Le texte vise le kite surfing (en italien, tavola ad aquilone). Il ne mentionne pas le wingfoil, pour une raison simple : il a été rédigé avant que la discipline n’existe. Une aile tenue à la main, sans lignes ni fenêtre de vol, n’est littéralement pas une planche tirée par un cerf-volant, et le même flou existe dans la plupart des cantons suisses.
Nous n’allons pas trancher à la place du canton. Le réflexe raisonnable est de traiter les zones fermées au kite comme des zones à éviter en wing, de rester loin des lignes de bateaux, et d’appeler le service cantonal de la navigation si vous comptez naviguer régulièrement dans un secteur sensible. Une réponse écrite vaut mieux qu’une interprétation.
Le Verbano : la tramontana le matin, l’inverna l’après-midi
Le lac Majeur fonctionne avec deux thermiques opposés, et c’est ce qui en fait un terrain intéressant : la journée offre deux créneaux au lieu d’un.
La tramontana s’installe pendant la nuit et descend des vallées, la Maggia et la Verzasca, vers le lac. Elle est déjà établie tôt le matin et perd sa force vers la fin de matinée. C’est un vent de terre : il souffle du nord, donc offshore sur la rive tessinoise, avec tout ce que cela implique en termes de sécurité.
L’inverna prend le relais. Ce thermique remonte du sud, depuis le bas du lac côté lombard, se met en place en début d’après-midi et tient généralement jusqu’en fin d’après-midi. C’est le vent des vélistes locaux, régulier plutôt que puissant, et c’est celui sur lequel il faut caler une session.

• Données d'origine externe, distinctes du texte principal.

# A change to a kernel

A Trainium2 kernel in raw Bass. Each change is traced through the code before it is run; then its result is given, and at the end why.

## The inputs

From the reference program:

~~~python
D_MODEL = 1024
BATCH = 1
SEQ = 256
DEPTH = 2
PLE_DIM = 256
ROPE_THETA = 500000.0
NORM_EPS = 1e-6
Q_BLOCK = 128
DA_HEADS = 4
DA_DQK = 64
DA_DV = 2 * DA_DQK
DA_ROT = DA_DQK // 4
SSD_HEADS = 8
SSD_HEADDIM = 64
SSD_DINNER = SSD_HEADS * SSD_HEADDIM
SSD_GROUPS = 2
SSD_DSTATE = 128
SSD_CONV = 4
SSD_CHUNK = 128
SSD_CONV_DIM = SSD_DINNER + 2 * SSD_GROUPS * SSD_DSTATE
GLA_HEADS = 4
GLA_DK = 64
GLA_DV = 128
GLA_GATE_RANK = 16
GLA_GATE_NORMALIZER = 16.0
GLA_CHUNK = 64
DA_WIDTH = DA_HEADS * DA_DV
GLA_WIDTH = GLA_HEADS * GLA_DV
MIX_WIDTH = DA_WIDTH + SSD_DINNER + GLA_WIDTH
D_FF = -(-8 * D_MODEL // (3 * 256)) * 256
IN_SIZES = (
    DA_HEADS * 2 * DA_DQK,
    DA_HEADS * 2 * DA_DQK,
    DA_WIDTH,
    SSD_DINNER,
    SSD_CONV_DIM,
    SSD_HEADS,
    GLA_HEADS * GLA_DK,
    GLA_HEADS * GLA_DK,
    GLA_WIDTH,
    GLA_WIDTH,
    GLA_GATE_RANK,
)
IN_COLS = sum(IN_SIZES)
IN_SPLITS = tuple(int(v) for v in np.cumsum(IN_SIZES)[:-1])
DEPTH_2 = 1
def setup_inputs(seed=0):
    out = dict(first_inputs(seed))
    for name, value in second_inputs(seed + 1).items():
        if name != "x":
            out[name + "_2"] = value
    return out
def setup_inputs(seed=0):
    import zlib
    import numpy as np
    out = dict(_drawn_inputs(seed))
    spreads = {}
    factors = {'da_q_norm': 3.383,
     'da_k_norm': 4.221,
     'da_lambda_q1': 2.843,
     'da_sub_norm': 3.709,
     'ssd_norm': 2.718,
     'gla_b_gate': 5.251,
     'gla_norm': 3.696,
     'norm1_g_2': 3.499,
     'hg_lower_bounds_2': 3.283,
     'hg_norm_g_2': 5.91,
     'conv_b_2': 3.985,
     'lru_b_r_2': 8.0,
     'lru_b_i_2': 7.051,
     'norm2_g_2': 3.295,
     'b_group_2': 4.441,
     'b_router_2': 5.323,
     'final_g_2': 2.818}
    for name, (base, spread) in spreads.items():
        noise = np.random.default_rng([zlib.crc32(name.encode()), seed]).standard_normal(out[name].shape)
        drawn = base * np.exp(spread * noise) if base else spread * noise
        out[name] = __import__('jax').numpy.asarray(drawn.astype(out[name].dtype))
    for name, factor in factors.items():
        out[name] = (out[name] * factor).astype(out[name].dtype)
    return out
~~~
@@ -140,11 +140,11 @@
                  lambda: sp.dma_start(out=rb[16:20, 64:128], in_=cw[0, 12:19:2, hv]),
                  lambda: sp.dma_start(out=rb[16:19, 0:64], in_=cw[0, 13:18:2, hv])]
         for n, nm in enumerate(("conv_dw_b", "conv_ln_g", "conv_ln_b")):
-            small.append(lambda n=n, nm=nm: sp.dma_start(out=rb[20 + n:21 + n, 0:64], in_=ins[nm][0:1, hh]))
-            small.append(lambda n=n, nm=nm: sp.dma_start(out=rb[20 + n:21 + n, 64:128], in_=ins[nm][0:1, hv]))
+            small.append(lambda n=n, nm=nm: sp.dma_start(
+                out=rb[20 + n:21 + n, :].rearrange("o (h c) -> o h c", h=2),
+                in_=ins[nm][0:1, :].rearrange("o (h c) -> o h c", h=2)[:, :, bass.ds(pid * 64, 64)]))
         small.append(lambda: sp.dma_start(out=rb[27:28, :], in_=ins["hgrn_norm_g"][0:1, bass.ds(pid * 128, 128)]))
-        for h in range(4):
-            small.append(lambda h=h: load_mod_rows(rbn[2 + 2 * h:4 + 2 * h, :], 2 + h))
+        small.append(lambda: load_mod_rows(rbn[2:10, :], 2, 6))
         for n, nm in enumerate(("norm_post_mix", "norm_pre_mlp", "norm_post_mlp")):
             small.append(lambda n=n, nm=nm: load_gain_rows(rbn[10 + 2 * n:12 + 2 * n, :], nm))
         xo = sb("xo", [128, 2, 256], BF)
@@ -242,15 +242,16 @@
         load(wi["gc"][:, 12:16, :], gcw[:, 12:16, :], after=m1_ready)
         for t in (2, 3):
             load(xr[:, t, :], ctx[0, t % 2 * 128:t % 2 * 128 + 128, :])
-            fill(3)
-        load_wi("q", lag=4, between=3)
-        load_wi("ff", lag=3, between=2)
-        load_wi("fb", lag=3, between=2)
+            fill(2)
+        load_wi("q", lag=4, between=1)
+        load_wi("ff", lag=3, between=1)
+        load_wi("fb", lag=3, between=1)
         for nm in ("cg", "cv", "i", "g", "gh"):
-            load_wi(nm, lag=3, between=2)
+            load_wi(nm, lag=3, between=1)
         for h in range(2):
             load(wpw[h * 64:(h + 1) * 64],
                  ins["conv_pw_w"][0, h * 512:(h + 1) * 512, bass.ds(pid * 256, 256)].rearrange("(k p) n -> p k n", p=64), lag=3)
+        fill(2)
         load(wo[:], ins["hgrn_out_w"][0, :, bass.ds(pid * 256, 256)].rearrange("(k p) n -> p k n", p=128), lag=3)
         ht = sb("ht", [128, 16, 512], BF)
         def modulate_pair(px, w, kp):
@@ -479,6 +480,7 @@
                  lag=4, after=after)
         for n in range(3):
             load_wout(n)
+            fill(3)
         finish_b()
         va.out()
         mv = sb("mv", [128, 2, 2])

Le Ceresio : la breva, et pas grand-chose d’autre
Le lac de Lugano est plus encaissé, plus tortueux, et son régime est plus simple : la breva, thermique de sud qui s’installe l’après-midi par temps stable, l’équivalent local de l’inverna. Sur un lac aussi découpé, le vent tourne avec les reliefs et les zones abritées sont nombreuses. Ajoutez à cela les interdictions du golfe de Lugano et de Ponte Tresa, et le Ceresio devient un lac de repli plus qu’une destination principale.
Quel matériel pour des thermiques de lac
Tramontana, inverna et breva ont un point commun : ce sont des brises thermiques, pas des dépressions. Elles sont régulières et rarement violentes. Concrètement, cela veut dire du grand volume et de la portance.
En wingfoil, c’est le terrain des front wings à fort allongement et grande surface, montés sur un mât qui ne cavite pas quand vous cherchez à tenir dans les molles. En kite, les tailles au-dessus de ce que vous prenez sur le Léman en automne. Et dans les deux cas, une planche qui pardonne au démarrage : sur une brise de lac, le décollage se joue à un ou deux nœuds près.
Si vous hésitez sur une taille de foil ou une surface d’aile pour ce type de plan d’eau, écrivez-nous : nous naviguons sur les mêmes brises à Neuchâtel et nous connaissons le comportement du matériel dans le léger.
La saison tessinoise
L’atout du Tessin n’est pas la force du vent, c’est la durée de la saison. Le sud des Alpes reste praticable au printemps et à l’automne quand le Plateau est sous le stratus, et l’eau y est plus tempérée. C’est le plan B des week-ends de mauvais temps au nord : pendant que le Léman est gris et sans air, le Verbano tourne souvent avec l’inverna.
Une dernière chose : les règles citées ici proviennent du règlement cantonal en vigueur, mais un règlement se modifie. Avant une première session dans un secteur que vous ne connaissez pas, vérifiez auprès du service de la navigation du canton du Tessin. Sur le lac de Morat, une amende de 150 francs pour kitesurf en zone fermée a été confirmée jusqu’au Tribunal fédéral après quatre ans de procédure. Les zones d’exclusion sont opposables.